The Appropriations Committee approved $250 million in budget authority to support $813 million in loans and $180 million in grants for distance learning and telemedicine programs in rural communities. The committee ordered government agencies receiving grant money to rate broadband needs by looking at capacity, the level of service available and an area’s needs for broadband development. Agencies must also consider the affordability of services and maintain a “technology neutral” approach to service provider offerings.
The bill would allow the NTIA to send money to the Department of Agriculture for its rural utilities program “if deemed necessary and appropriate.” The Rural Utilities Service has similar broadband programs, and under the House stimulus bill the agency would get more than $2 billion for new grants. But the Senate would put all new funding in the NTIA’s coffers.

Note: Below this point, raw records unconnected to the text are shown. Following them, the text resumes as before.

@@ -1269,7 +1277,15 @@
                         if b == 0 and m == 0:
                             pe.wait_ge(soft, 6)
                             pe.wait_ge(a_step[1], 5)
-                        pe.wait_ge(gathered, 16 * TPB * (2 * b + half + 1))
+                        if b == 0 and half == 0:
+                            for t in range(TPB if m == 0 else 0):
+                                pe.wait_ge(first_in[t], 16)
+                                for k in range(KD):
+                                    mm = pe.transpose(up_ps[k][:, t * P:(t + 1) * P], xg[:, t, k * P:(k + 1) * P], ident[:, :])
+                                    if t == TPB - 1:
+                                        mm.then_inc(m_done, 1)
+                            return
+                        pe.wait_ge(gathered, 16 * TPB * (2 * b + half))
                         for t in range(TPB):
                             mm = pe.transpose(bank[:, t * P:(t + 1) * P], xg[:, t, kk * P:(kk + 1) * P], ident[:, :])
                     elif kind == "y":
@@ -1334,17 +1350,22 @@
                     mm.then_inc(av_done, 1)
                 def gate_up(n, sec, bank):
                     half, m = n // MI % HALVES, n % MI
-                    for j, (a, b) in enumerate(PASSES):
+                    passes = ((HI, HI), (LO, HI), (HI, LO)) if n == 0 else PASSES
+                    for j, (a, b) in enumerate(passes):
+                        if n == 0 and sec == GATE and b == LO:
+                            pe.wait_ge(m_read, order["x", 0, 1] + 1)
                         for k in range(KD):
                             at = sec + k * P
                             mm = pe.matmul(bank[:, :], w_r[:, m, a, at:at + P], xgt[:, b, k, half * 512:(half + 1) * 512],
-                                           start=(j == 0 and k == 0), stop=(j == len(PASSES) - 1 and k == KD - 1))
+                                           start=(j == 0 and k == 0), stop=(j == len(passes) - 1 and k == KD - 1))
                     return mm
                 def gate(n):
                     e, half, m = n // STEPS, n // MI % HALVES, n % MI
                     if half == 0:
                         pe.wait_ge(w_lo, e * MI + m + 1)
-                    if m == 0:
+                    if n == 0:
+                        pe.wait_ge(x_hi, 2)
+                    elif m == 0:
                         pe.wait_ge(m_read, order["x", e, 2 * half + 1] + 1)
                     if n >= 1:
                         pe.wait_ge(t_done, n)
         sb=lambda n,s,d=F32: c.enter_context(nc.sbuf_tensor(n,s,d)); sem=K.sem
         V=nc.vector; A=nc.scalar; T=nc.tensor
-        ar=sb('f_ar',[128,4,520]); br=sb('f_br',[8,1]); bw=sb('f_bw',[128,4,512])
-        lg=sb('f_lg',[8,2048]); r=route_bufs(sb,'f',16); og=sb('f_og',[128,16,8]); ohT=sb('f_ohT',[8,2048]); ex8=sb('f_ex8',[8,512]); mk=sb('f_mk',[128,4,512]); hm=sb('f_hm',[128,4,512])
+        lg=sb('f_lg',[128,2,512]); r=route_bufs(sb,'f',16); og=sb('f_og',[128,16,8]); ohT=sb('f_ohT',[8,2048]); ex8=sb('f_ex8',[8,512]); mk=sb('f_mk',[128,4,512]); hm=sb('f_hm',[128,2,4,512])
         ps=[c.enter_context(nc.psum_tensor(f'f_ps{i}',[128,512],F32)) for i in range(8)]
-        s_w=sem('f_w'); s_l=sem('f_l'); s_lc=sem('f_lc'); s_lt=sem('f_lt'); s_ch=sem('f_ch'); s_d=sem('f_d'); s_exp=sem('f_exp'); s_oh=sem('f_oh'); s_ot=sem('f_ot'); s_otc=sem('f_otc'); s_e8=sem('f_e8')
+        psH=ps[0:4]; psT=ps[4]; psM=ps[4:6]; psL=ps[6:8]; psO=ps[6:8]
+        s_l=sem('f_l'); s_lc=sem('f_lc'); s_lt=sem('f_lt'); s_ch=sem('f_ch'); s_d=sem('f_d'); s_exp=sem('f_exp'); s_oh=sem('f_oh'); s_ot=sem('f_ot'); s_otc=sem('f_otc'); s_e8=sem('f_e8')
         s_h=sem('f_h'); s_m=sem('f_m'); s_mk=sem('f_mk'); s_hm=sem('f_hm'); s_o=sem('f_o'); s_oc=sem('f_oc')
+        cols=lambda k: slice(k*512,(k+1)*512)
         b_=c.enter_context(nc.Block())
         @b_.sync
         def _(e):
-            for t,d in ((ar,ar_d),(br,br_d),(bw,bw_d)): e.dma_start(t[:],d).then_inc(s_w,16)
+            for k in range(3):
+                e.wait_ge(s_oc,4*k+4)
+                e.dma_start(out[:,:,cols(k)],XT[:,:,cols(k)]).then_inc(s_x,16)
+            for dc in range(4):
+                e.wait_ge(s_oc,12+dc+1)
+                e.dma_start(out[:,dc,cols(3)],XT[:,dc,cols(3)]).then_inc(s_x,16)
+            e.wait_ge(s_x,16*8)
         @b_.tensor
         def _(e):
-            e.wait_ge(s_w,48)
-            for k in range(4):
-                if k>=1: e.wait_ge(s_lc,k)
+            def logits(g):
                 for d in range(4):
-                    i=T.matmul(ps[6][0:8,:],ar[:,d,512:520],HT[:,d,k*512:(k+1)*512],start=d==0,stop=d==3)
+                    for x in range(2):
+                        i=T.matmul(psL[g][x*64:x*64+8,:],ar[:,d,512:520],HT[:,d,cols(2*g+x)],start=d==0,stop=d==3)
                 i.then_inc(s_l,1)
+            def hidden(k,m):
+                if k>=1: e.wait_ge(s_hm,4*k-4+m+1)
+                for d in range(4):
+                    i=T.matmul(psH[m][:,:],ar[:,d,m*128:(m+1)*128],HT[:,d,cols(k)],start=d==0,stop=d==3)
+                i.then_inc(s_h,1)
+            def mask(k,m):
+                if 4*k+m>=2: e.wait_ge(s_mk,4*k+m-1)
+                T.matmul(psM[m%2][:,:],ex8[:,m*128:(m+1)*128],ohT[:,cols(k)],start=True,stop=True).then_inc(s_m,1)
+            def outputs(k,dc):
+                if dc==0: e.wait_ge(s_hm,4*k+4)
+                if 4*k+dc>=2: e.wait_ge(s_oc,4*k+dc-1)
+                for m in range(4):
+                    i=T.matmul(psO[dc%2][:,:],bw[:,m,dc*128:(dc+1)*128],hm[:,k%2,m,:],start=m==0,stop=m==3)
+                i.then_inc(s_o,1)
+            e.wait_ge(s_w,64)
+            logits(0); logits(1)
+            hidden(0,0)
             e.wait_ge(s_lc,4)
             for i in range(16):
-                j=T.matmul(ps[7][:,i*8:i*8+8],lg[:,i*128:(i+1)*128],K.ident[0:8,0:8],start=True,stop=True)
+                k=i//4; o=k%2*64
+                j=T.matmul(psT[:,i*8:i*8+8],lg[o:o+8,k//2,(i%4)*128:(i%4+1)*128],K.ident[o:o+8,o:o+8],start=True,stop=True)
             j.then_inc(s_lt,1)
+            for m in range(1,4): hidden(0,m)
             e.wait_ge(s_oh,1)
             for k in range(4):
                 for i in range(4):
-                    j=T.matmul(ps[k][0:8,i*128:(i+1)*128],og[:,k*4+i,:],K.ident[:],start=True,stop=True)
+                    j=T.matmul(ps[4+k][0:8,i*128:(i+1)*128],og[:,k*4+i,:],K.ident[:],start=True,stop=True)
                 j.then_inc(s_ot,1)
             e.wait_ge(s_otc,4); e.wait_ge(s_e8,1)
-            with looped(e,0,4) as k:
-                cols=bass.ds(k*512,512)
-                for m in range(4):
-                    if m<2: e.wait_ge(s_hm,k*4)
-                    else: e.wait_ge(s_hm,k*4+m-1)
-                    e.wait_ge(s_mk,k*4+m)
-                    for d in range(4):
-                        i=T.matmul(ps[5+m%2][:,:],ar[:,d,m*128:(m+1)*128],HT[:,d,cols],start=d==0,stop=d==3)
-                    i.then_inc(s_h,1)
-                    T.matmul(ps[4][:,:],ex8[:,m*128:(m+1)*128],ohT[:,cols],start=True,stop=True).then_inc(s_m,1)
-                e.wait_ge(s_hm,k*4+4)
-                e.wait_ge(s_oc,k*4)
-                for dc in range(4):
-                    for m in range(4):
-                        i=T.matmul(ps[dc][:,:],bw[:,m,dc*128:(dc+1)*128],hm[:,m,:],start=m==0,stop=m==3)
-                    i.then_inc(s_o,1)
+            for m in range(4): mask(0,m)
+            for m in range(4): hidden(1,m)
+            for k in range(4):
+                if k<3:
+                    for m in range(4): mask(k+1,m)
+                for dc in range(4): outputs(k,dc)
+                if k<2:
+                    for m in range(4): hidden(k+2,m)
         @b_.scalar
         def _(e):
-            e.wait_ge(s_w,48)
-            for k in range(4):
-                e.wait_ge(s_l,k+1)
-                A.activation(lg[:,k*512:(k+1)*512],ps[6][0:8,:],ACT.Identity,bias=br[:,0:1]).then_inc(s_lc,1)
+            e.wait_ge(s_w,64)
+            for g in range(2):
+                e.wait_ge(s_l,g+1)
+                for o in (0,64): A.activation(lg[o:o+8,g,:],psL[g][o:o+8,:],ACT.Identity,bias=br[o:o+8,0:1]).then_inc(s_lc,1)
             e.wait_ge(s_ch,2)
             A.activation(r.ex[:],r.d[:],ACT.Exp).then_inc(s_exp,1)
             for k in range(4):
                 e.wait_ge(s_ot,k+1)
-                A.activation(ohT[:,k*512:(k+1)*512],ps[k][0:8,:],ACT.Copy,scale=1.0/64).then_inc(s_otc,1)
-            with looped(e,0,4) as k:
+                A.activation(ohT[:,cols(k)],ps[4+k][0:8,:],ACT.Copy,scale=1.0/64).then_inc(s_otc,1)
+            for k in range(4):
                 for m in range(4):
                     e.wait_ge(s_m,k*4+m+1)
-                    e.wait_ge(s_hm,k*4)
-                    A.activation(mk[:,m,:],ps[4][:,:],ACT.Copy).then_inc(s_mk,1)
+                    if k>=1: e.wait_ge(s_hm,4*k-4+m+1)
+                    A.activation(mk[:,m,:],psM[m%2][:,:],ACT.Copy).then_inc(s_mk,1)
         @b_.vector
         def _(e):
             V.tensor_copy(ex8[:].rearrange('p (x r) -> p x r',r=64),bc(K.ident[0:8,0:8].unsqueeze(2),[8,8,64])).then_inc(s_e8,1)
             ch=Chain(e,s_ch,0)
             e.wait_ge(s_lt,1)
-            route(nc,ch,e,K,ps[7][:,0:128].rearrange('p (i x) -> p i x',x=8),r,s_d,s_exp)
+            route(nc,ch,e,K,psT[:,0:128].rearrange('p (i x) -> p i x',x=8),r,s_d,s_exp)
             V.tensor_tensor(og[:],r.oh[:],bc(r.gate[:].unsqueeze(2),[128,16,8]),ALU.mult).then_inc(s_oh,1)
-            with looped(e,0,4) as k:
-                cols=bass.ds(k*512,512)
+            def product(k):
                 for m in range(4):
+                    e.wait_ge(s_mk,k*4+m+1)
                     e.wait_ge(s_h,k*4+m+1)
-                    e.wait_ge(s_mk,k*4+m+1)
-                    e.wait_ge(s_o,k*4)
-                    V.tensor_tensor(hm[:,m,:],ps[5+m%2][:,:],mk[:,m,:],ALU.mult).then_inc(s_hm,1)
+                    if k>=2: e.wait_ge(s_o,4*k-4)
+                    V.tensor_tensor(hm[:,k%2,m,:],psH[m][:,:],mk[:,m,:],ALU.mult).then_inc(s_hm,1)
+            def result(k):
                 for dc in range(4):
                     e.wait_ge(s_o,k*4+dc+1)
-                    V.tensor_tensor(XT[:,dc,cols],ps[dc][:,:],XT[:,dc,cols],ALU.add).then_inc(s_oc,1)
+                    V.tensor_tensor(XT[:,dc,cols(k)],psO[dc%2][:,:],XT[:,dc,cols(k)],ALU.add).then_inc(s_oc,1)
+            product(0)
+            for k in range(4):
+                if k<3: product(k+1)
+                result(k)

The FCC would be allowed access to money from the NTIA’s new grant program to develop a national broadband strategy, according to the Senate Appropriations provision. The NTIA would get the power to impose on grants interconnection and nondiscrimination conditions applying “regardless of who operates the facilities,” under the Senate bill.
Finance Committee provisions on investment tax credits for broadband set forth distinctions between “current- generation” and “next generation” broadband, according to a Joint Committee on Taxation analysis. Current generation is defined as speeds of at least 5 Mbps million downstream and 1 Mbps upstream, or for wireless, 3 Mbps downstream and 768 kbps upstream. Next generation has speeds of at least 100 Mbps downstream and 20 Mbps upstream. The credit wouldn’t cover the costs of launching satellite equipment.
The provision defines a rural area as a census tract at least 10 miles from an incorporated area with more than 25,000 people, and outside a county or equivalent jurisdiction with more than 500 people a square mile. An underserved area is a low-income community with a poverty rate of at least 20 percent or where the median family income is less than 80 percent of the metropolitan area or statewide average. An unserved area is a place that has no providers of current generation broadband services. On the other end, the provision describes a saturated market as a place where 85 percent or more of residents have access to broadband that can be used “a majority of the time during periods of maximum demand, and usable in a manner substantially the same as services provided through equipment not eligible for the credit.”
The provision calls for a 10 percent credit for investment in current-generation broadband in rural and underserved areas, and a 20 percent credit for unserved areas. A 20 percent credit could be used for investment in next-generation broadband in rural, underserved and unserved areas. To qualify, equipment must be put in service before 2011.
The Justice Department would get $200 million for wireless law enforcement efforts to go toward an “Integrated Wireless Network” program in high priority metropolitan regions. Justice would be required to report to Congress within 60 days of the bill’s passage how it would use the money. The bill also calls for $5 billion to encourage computerized health records.
The House recovery bill (HR-1) includes $6 billion for broadband and wireless services, managed in equal amounts by the NTIA and the Agriculture Department’s rural development agency. The House bill also would include $20 billion for health information technology systems. It would give financial incentives to doctors and hospitals to use the technology in Medicare and Medicaid programs. The Congressional Budget Office estimates that the bill would result in nearly 90 percent of doctors and 70 percent of hospitals using electronic medical records within 10 years.